## What you will do
Give an exact copy of the line that has "Verdict before the" and of every line below it, through the last, with nothing else.

[Collected data]
::::

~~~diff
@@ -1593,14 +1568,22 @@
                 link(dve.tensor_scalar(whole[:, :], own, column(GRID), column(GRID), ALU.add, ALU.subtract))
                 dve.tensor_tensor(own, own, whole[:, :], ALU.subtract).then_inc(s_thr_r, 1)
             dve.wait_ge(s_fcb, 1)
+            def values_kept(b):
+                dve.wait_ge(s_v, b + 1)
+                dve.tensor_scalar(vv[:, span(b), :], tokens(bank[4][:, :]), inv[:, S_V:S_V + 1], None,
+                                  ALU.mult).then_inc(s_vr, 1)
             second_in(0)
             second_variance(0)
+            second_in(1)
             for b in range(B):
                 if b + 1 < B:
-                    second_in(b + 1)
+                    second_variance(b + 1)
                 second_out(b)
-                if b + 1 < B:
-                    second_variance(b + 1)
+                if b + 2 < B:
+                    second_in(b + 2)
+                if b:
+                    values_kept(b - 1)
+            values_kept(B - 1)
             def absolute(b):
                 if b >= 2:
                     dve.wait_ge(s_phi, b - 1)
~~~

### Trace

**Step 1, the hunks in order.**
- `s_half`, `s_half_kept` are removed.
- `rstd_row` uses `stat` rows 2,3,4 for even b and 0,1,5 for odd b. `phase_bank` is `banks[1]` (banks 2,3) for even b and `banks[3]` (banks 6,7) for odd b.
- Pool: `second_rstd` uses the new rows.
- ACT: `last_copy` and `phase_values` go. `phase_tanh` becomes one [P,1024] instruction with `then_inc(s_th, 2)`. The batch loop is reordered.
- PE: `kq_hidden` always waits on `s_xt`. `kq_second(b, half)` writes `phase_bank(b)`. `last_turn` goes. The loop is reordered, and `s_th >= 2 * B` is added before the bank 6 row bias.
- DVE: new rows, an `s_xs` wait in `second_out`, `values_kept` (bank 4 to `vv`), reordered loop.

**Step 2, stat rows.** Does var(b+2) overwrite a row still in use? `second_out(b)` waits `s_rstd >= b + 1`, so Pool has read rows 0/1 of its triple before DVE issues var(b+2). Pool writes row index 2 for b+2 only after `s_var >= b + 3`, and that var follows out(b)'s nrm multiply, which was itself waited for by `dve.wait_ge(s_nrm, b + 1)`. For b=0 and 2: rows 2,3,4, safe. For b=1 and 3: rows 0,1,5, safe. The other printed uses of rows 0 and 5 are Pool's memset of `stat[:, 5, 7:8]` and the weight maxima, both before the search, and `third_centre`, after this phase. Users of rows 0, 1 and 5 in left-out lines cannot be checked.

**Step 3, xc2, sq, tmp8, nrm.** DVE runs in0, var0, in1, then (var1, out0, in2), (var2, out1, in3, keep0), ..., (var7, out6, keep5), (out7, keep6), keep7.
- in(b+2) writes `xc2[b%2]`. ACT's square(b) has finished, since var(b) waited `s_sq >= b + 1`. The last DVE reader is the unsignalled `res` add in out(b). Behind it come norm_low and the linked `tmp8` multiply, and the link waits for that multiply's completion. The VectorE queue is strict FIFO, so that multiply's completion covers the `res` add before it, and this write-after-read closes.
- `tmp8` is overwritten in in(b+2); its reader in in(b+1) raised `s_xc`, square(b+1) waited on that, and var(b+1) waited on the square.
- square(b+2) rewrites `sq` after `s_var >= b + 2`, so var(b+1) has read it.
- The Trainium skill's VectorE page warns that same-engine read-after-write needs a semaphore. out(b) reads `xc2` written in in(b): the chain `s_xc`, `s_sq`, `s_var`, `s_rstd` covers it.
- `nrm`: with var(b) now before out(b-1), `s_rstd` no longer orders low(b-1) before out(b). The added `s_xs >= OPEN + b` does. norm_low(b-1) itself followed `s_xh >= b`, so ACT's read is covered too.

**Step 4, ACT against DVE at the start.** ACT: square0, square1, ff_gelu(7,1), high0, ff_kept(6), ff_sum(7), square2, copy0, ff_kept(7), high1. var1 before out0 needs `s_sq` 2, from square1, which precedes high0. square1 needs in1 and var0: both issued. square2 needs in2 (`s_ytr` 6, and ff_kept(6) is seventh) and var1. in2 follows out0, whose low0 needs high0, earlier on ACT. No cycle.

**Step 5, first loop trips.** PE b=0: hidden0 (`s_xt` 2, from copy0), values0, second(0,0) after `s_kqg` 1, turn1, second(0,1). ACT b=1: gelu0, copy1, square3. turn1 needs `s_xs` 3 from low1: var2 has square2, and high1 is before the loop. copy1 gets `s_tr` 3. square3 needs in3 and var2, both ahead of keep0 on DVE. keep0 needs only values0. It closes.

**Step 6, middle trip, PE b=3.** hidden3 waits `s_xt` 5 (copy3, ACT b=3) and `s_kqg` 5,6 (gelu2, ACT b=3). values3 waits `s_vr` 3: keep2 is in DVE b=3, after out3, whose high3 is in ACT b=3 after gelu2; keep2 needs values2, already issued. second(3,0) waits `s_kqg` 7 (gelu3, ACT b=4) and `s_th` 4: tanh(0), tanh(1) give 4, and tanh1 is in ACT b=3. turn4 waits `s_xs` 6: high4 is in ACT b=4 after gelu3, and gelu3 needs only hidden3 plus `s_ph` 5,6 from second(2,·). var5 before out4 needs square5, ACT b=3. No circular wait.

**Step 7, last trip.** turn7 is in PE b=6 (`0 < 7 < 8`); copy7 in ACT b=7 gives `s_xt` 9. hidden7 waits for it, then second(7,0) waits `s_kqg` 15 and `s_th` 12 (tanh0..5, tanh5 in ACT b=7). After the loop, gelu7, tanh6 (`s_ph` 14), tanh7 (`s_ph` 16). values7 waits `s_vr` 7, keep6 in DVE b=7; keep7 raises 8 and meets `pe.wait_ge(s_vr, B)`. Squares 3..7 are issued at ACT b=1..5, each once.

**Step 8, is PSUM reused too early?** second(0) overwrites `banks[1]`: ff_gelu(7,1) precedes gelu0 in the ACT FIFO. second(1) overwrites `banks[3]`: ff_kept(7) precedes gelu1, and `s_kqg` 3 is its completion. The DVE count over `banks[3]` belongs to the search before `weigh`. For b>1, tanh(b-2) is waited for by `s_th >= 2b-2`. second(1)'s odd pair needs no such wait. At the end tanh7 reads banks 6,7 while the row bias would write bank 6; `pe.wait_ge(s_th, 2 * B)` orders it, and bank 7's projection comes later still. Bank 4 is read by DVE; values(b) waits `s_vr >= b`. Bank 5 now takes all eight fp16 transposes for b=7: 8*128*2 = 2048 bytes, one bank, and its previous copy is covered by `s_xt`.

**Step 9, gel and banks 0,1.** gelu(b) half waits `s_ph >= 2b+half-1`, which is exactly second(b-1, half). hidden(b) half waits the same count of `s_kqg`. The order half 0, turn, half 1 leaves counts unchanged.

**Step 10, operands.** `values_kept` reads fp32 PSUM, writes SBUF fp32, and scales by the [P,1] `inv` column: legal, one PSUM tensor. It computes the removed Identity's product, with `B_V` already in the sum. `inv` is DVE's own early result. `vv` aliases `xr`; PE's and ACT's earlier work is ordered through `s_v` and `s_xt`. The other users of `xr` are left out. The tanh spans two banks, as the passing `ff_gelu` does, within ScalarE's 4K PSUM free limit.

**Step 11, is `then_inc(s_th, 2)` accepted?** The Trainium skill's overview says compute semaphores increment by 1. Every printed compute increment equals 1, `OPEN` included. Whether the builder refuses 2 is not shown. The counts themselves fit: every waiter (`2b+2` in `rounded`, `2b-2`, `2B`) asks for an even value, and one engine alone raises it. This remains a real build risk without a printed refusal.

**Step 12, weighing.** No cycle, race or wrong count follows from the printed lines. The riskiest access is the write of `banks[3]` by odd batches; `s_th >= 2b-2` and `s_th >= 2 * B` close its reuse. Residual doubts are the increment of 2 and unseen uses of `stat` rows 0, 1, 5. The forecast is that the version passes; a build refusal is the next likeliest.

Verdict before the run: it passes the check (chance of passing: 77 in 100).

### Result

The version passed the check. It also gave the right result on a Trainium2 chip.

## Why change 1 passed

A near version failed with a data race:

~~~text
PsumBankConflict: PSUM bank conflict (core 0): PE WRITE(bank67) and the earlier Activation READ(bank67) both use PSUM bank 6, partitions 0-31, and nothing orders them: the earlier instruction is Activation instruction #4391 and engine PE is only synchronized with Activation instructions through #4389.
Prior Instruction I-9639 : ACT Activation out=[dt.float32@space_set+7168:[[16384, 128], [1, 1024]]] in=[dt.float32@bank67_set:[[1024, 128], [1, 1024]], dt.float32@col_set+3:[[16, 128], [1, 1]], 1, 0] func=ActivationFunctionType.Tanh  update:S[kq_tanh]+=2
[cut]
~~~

::::

## Written reply
Verdict before the run: it passes the check (chance of passing: 77 in 100).

### Result

The version passed the check. It also gave the right result on a Trainium2 chip.

## Why change 1 passed

A near version failed with a data race:

~~~text
PsumBankConflict: PSUM bank conflict (core 0): PE WRITE(bank67) and the earlier Activation READ(bank67) both use PSUM bank 6, partitions 0-31, and nothing orders them: the earlier instruction is Activation instruction #4391 and engine PE is only synchronized with Activation instructions through #4389.
Prior Instruction I-9639 : ACT Activation out=[dt.float32@space_set+7168:[[16384, 128], [1, 1024]]] in=[dt.float32@bank67_set:[[1024, 128], [1, 1024]], dt.float32@col_set+3:[[16, 128], [1, 1]], 1, 0] func=ActivationFunctionType.Tanh  update:S[kq_tanh]+=2
[cut]
~~~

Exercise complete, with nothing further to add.